Books You'll Read Over and Over

Michael Kraus

Digital photo books are forever. Herewith, a guide to the best programs to use when making your own.

Digital photo books are a step up from the photo albums of old--you can pool your girlfriends' shots together, add your own captions, and choose from dozens of colors, styles, sizes, and themes. But which of the many programs out there should you use?

Uploading photos, removing red eye, and doing other edits of shots with the Web-based photo-sharing sites--Snapfish, Shutterfly, Kodak Gallery, Photoworks--can be time-consuming. Each minor change takes at least a few seconds, and a lot longer than that if you have a slow connection. Perfectionists will prefer the software-based iPhoto, MyPublisher, or Picaboo--changes go much quicker because you do all your work offline.

Beyond that basic distinction, some new features may coax you into making a book with one program or another.

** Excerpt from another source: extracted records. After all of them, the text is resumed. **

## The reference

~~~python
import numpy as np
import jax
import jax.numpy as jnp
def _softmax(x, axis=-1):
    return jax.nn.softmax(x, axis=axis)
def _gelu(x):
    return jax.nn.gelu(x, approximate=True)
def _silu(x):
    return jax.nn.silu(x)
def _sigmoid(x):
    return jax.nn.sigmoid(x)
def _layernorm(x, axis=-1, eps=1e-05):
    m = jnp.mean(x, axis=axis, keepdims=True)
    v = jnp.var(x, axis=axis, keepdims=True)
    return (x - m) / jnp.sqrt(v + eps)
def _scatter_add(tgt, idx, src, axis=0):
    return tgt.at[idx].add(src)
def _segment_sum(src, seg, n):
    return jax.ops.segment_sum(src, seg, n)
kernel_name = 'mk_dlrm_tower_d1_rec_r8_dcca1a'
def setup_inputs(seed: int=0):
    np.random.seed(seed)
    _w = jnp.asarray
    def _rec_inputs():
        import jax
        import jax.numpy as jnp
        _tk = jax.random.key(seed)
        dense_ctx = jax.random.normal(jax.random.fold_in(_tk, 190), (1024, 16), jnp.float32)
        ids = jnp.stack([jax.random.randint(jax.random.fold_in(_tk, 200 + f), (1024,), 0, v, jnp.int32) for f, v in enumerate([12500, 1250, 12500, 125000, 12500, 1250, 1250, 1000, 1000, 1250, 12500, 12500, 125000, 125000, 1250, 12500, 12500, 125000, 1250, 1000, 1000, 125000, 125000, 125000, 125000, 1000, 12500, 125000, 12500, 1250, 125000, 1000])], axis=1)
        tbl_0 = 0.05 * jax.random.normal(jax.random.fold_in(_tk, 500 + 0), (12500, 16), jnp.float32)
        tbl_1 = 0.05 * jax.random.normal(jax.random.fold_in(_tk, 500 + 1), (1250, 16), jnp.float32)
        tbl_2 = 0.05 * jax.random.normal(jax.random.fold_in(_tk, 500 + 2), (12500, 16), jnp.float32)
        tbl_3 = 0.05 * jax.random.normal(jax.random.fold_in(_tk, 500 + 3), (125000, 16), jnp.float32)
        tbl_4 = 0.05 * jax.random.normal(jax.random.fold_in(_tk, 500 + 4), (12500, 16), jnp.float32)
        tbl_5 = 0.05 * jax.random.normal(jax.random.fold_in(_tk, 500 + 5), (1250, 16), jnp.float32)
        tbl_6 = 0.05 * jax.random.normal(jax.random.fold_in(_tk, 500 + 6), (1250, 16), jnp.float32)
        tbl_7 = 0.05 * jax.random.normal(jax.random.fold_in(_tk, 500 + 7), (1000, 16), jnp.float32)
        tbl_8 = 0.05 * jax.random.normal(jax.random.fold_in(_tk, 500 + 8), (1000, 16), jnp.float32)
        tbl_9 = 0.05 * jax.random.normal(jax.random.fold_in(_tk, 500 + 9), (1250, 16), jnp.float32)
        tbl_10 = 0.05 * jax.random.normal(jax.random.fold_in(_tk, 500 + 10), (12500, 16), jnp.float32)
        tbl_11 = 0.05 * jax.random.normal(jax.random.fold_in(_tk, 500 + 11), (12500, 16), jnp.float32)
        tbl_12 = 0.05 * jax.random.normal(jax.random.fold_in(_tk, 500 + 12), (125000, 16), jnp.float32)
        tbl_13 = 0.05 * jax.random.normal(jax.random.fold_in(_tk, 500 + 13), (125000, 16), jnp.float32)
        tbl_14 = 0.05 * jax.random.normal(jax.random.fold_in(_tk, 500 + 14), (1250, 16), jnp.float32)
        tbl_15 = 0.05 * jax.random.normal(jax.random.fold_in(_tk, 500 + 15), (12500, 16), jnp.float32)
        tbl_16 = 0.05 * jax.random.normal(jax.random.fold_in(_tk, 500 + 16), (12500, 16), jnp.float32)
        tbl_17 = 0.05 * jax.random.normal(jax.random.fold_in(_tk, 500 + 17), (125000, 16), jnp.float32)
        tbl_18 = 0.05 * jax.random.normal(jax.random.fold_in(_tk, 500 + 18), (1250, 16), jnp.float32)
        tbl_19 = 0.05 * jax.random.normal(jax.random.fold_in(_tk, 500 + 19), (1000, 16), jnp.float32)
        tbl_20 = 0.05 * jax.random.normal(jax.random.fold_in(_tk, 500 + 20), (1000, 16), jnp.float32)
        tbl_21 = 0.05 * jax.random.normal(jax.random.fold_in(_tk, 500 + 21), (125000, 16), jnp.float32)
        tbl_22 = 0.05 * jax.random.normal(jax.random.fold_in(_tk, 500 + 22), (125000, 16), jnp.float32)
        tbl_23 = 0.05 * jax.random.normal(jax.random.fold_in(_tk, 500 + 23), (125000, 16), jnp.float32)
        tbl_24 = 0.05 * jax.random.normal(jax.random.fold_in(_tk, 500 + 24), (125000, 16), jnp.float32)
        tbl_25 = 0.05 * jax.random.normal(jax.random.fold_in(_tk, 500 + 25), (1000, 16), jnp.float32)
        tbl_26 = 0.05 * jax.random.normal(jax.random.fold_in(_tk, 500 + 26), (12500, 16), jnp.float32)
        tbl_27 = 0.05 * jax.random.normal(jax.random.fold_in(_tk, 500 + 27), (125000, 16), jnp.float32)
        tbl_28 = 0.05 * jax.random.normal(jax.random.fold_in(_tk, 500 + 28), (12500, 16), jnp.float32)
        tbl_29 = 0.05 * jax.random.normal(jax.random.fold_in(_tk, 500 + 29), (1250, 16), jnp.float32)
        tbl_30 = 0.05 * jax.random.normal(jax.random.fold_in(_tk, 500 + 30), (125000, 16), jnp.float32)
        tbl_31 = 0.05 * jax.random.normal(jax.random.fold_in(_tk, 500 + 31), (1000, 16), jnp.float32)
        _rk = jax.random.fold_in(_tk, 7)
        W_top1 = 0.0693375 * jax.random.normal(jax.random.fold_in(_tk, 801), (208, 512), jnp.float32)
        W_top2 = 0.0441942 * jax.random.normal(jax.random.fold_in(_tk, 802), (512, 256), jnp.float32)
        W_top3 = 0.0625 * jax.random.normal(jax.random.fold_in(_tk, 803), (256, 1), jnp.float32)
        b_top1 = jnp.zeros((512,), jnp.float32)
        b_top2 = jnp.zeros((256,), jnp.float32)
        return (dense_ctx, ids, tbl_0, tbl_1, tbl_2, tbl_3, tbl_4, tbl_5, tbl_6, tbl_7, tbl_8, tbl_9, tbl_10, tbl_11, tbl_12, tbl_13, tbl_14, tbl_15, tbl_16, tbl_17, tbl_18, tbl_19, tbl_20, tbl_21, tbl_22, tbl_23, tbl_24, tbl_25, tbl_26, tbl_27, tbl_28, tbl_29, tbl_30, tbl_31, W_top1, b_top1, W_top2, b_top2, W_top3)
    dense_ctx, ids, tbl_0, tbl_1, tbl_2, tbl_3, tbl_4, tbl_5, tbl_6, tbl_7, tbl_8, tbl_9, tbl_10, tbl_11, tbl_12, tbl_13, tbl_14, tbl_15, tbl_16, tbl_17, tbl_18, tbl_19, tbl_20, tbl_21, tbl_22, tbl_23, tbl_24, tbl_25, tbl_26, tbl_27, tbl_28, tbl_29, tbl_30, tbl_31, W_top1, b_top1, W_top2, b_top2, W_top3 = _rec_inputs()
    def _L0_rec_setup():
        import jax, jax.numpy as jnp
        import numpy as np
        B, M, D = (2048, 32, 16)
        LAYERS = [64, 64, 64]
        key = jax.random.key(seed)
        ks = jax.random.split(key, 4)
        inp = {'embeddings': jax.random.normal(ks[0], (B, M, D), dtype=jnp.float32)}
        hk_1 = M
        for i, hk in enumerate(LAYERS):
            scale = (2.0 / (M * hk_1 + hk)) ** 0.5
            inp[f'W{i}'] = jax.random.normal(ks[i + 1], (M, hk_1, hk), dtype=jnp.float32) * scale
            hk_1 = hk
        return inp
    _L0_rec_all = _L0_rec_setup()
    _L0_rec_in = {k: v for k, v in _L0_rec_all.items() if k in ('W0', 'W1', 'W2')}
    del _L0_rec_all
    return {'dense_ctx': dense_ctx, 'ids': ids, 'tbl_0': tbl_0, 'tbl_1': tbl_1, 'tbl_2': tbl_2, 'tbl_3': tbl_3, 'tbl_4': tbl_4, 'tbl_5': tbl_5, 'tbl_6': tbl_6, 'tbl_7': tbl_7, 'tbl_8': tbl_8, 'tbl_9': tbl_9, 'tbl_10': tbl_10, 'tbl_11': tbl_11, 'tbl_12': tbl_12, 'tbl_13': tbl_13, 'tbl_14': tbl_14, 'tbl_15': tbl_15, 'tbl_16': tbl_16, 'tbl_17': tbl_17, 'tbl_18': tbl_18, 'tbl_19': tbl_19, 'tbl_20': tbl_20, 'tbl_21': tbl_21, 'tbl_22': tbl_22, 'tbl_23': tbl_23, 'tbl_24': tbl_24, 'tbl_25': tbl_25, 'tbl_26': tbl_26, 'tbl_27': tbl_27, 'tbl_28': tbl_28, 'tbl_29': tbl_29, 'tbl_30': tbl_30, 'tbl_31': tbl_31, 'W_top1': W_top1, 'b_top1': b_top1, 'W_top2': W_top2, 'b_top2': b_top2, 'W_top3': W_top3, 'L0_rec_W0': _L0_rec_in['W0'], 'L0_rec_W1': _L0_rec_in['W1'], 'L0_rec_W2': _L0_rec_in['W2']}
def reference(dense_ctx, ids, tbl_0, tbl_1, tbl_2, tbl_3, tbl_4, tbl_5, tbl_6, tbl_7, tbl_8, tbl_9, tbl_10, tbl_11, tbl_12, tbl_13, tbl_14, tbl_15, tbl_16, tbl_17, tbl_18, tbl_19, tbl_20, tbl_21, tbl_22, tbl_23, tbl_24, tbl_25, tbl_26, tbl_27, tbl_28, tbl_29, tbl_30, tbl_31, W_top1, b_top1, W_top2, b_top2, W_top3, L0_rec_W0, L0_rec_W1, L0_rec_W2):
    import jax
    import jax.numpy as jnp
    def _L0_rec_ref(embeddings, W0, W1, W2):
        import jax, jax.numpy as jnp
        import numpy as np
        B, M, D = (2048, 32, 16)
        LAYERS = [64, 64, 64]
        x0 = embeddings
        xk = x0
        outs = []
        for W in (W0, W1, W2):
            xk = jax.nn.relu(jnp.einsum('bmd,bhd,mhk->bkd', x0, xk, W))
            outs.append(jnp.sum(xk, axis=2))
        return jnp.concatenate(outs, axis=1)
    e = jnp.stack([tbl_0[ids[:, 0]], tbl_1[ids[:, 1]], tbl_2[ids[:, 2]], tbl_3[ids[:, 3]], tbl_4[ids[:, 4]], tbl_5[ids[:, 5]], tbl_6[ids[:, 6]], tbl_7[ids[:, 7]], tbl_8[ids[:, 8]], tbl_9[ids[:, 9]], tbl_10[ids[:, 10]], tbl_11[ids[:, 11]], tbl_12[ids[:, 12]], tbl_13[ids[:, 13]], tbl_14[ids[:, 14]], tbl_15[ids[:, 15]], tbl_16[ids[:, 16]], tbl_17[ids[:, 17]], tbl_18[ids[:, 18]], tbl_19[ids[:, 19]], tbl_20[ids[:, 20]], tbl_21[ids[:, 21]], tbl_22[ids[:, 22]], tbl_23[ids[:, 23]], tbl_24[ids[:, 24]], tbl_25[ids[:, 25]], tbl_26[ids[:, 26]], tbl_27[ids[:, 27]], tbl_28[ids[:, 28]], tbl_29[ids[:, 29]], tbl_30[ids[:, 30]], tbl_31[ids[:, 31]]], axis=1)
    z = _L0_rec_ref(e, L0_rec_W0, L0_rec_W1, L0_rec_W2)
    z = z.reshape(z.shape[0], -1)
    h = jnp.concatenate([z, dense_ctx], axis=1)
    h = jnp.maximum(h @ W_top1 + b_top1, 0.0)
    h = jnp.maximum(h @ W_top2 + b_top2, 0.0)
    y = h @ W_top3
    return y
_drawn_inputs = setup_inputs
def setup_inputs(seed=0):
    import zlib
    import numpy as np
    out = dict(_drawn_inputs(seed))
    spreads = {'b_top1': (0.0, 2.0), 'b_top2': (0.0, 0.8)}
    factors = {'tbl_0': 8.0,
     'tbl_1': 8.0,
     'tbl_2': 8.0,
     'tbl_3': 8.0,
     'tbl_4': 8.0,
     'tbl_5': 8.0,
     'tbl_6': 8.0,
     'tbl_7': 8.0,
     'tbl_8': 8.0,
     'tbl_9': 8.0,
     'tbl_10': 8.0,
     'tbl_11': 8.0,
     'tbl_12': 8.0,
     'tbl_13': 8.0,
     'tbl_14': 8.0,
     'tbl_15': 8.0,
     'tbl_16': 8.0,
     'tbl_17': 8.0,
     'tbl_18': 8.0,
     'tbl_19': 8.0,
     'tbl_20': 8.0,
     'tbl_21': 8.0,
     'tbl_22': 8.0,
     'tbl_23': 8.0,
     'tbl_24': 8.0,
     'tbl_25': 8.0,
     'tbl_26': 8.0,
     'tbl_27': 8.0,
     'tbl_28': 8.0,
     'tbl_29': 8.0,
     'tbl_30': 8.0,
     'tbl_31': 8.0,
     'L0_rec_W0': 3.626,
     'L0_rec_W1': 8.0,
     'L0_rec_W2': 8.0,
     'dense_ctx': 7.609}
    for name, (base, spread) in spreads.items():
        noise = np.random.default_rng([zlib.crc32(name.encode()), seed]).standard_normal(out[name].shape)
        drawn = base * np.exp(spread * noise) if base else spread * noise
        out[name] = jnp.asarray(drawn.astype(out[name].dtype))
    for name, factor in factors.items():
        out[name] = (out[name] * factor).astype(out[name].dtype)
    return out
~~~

Snapfish's Group Rooms section allows you to create a group with your own URL, where you can share photos and collaborate on photo books with whatever friends you've invited to join. Photoworks lets you e-mail a photo book to friends, which they can view or add pictures to. With Shutterfly and Picaboo, you can share digital versions of the completed books, so your friends and family can review and make changes before buying their own.

Mac users have traditionally been limited to creating photo books with Apple's iPhoto software. In February, however, MyPublisher released its Bookmaker software for Macs. The company has even thrown in discounts for Mac users--half off for orders over $100.